Enterprises will increase their reliance on automation over the next few years to close vulnerability gaps with as little human engagement as possible, Swimlane Chief Strategy Officer and Co-founder Cody Cornell told SDxCentral.

Rapid tech sprawl and the rotating cast of best practices make day-to-day vulnerability lifecycle management – the process of identifying, evaluating, prioritizing, and resolving vulnerabilities in a network or system – one of the toughest IT roles, Cornell argued. "Just tracking the mountain of active work and outstanding tasks is overwhelming and makes the job extremely difficult to do successfully," he said.

Strong vulnerability management programs rely on internal and external resources for vulnerability identification methods, and they notify teams of possible repercussions while helping them prioritize and manage both remediation and the verification of those remediation efforts. Reporting and situational awareness via dashboards and reports, Cornell added, are crucial for organizations to navigate the moving parts of vulnerability management.

Thanks to rapid adoption of cloud services, IoT, software-as-a-service (SaaS) products, and remote work environments "coupled with the rapid speed at which services, applications, APIs, and other aspects of an organization's technology stack change," teams are feeling the pressure to keep the entire "organization abreast of how risk is fluctuating in near real-time," and "what preventive measures – if any – exist," he explained.
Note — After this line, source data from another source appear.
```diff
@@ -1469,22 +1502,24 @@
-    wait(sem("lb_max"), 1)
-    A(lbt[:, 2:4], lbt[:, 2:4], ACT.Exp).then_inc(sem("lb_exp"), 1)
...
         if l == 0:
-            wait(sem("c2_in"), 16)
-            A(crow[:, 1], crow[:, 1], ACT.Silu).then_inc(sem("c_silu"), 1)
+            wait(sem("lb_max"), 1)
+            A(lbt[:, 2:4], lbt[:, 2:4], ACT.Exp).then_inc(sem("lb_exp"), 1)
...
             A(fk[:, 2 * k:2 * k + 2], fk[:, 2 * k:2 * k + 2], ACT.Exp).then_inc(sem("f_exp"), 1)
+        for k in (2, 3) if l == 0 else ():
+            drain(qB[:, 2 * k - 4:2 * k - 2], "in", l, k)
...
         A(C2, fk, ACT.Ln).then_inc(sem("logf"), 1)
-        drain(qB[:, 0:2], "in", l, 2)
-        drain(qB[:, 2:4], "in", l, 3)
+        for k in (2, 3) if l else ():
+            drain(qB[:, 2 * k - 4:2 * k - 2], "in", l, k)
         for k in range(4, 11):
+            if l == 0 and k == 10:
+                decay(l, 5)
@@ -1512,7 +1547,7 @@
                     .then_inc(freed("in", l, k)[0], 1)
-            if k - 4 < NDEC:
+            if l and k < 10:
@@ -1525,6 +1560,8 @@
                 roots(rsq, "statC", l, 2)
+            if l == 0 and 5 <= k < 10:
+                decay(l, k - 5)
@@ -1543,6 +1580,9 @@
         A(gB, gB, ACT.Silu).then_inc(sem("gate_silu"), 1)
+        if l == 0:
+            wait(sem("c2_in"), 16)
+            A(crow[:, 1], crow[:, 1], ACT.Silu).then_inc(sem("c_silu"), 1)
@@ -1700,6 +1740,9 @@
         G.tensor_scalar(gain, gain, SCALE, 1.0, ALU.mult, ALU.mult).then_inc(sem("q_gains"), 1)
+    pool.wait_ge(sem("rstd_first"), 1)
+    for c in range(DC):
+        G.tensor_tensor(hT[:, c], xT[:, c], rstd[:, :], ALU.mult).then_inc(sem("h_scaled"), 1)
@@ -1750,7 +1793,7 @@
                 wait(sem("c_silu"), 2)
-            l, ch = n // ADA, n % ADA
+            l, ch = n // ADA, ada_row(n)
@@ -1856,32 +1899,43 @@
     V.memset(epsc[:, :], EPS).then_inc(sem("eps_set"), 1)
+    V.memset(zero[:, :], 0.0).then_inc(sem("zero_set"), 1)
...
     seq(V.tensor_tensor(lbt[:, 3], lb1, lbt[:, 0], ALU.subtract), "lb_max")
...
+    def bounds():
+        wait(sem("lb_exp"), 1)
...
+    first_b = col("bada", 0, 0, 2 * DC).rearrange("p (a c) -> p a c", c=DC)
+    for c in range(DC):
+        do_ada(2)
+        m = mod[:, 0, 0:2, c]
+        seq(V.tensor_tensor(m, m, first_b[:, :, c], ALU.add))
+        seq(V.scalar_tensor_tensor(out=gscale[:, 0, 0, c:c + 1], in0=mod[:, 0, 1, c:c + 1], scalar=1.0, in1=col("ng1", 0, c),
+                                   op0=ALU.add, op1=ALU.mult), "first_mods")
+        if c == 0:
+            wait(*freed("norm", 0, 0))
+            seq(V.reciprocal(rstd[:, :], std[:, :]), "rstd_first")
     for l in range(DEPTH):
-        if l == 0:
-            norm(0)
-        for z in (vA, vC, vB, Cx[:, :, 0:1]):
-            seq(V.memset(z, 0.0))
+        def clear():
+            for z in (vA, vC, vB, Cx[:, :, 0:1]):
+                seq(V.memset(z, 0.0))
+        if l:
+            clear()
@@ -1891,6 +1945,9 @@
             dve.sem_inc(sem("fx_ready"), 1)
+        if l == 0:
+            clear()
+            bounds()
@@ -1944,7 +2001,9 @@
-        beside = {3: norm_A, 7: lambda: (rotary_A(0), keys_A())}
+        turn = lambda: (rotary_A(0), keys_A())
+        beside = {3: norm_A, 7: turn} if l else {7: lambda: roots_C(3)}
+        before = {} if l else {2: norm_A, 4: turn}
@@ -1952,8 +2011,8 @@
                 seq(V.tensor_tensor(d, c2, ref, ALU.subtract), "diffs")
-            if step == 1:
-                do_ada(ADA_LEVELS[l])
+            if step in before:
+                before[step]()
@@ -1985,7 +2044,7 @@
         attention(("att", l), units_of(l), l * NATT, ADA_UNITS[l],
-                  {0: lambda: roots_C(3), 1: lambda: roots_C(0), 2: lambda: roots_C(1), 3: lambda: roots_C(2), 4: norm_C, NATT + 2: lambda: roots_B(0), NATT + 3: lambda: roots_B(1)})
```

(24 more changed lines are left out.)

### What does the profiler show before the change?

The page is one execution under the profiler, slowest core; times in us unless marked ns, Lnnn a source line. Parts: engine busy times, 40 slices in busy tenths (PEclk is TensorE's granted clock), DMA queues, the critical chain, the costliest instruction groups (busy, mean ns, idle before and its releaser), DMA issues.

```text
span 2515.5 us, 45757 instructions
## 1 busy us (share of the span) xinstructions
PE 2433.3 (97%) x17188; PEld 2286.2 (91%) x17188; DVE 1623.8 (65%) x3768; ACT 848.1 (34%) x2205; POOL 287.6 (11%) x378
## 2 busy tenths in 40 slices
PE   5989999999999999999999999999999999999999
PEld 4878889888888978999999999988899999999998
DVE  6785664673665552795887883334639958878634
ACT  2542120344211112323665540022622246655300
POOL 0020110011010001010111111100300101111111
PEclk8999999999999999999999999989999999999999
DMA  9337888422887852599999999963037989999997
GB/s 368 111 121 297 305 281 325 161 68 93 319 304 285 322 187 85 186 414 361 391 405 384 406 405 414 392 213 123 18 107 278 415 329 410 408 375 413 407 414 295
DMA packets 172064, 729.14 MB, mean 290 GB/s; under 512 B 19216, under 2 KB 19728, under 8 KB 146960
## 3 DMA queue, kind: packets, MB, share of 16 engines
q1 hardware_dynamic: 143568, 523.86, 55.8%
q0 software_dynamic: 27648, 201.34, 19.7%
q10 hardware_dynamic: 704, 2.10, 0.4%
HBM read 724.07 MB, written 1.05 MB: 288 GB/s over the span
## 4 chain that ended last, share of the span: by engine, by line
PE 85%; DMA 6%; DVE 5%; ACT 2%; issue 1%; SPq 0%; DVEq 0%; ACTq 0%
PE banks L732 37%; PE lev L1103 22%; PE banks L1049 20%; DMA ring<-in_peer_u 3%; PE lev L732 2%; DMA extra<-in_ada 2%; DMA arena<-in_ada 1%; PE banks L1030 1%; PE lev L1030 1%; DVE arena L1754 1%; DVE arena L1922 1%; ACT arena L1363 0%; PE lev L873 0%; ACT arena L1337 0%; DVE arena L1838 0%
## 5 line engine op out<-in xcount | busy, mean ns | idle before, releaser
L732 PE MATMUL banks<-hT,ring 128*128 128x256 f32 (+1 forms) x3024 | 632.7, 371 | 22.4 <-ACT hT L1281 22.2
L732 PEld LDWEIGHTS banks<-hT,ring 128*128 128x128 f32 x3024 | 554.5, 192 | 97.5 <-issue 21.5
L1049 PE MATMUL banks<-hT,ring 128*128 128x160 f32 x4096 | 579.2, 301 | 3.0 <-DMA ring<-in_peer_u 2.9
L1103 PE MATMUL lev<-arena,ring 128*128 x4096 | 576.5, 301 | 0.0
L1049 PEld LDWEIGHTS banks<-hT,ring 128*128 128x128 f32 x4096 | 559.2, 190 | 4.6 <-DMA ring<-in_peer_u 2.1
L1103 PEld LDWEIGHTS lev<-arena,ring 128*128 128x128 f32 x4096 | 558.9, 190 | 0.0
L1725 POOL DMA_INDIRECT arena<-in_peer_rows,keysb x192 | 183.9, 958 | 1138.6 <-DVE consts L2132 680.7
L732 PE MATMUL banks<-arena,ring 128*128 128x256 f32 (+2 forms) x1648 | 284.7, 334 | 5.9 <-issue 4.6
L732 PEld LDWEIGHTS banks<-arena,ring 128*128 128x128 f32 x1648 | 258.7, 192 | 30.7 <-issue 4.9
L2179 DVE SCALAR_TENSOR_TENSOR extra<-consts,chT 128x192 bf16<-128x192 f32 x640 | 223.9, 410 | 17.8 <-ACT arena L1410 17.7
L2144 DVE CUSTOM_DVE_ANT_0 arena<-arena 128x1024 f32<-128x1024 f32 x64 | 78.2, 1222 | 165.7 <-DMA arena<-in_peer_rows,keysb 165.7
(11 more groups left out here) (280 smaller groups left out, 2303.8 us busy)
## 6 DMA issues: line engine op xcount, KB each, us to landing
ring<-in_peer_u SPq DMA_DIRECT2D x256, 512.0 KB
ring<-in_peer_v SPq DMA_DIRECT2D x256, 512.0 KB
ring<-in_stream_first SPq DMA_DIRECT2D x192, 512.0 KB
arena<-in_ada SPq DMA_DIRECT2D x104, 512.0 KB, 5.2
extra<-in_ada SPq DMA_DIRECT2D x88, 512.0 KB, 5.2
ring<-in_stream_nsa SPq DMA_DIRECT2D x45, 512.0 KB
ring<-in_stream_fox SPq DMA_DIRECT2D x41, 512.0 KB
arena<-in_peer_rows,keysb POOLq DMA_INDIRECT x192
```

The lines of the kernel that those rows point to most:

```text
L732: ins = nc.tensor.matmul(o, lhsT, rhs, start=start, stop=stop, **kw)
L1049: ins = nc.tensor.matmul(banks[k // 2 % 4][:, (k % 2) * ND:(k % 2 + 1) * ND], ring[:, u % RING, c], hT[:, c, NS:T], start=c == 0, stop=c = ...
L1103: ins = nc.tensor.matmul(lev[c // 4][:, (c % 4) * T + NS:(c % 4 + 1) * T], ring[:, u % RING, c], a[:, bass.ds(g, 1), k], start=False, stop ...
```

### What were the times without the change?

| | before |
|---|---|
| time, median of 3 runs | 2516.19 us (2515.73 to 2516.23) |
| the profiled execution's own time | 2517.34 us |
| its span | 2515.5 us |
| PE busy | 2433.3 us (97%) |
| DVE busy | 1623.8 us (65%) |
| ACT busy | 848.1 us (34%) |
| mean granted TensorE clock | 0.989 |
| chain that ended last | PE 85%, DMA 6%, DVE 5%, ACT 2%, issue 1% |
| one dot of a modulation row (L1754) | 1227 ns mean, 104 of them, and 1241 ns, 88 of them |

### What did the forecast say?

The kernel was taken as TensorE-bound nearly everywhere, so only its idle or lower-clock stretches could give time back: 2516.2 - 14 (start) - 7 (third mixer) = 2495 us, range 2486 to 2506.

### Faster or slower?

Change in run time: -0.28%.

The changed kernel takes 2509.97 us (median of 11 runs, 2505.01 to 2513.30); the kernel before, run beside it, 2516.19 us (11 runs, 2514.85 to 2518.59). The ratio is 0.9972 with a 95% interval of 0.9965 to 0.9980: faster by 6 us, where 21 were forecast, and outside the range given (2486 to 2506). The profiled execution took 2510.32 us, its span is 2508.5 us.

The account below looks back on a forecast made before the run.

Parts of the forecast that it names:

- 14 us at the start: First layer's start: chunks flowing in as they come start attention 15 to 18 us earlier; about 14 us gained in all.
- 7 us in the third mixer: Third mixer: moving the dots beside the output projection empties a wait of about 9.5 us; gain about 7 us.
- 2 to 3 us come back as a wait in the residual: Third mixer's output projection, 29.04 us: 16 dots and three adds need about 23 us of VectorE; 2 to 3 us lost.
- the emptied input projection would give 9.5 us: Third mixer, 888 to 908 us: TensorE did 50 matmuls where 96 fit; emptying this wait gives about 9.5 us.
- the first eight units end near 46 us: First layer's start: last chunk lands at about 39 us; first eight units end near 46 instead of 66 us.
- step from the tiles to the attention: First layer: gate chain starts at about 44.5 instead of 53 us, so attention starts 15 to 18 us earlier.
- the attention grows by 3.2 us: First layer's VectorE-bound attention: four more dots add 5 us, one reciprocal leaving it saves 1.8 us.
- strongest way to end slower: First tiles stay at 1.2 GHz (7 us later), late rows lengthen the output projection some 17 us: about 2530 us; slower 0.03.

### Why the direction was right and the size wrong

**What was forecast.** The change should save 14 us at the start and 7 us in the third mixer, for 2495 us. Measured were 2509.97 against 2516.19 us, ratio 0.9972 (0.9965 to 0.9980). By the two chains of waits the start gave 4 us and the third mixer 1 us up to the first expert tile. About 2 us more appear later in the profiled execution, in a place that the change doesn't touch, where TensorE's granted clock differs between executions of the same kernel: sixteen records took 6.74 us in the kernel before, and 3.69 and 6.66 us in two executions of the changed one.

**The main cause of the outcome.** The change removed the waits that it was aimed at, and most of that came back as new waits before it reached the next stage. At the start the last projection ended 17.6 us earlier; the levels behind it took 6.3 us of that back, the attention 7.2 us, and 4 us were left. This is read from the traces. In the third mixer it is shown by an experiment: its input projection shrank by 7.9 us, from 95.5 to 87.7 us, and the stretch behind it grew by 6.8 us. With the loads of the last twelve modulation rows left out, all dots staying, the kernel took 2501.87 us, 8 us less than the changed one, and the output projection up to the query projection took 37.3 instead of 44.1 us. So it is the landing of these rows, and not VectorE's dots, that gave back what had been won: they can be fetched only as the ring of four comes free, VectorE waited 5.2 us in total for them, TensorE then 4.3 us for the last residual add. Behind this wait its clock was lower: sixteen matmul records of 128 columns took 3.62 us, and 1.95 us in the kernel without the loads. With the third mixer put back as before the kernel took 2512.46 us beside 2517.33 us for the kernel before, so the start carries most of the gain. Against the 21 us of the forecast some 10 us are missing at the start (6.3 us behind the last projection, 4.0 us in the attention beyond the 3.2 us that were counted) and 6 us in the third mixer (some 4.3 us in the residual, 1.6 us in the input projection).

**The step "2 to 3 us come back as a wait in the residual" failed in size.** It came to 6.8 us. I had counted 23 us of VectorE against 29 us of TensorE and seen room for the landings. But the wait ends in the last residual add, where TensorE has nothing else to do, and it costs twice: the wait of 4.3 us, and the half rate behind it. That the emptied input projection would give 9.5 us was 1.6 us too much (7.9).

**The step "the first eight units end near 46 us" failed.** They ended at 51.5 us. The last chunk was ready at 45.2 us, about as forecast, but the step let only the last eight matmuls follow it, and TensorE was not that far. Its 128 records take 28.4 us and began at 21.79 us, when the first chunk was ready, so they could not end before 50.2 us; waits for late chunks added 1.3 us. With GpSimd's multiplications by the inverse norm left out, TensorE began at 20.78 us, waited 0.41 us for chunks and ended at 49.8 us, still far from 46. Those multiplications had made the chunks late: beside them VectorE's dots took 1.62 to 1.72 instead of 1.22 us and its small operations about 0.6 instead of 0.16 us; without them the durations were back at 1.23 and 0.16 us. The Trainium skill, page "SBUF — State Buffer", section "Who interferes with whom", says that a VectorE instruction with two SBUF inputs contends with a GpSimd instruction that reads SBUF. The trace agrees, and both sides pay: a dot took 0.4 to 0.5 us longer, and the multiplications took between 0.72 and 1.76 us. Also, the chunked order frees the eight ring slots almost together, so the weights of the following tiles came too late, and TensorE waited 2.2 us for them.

Although that function takes a lot of work, it's essential if enterprises want to prevent vulnerabilities as they emerge, and before they damage the organization's security posture and reputation. "New vulnerability data must be continuously imported, evaluated, and verified by security teams, and teams must then submit their mitigating actions for approval. The following steps require delegation, follow-ups, and validation, all of which take time to complete manually," he noted.

Another significant factor impacting vulnerability management is the increasing prevalence of hybrid and multi-cloud environments. The "device diversity" caused by varying cloud architectures, mobile devices, and IoT further complicates vulnerability management, and with "IP-enabled devices in the enterprise showing no signs of slowing down, organizations’ ability to track, identify, remediate, and validate vulnerabilities are only going to get more difficult," he noted.

Automation, however, helps businesses secure their data more effectively while streamlining operations. Cornell highlighted how automated vulnerability management can detect and fix risks associated with unpatched, unknown, or incorrectly configured systems, cloud services, and endpoints. In turn, skilled workers save their time, expertise, and energy for better use elsewhere, because "the tedious monitoring and management of vulnerabilities is done automatically," he said.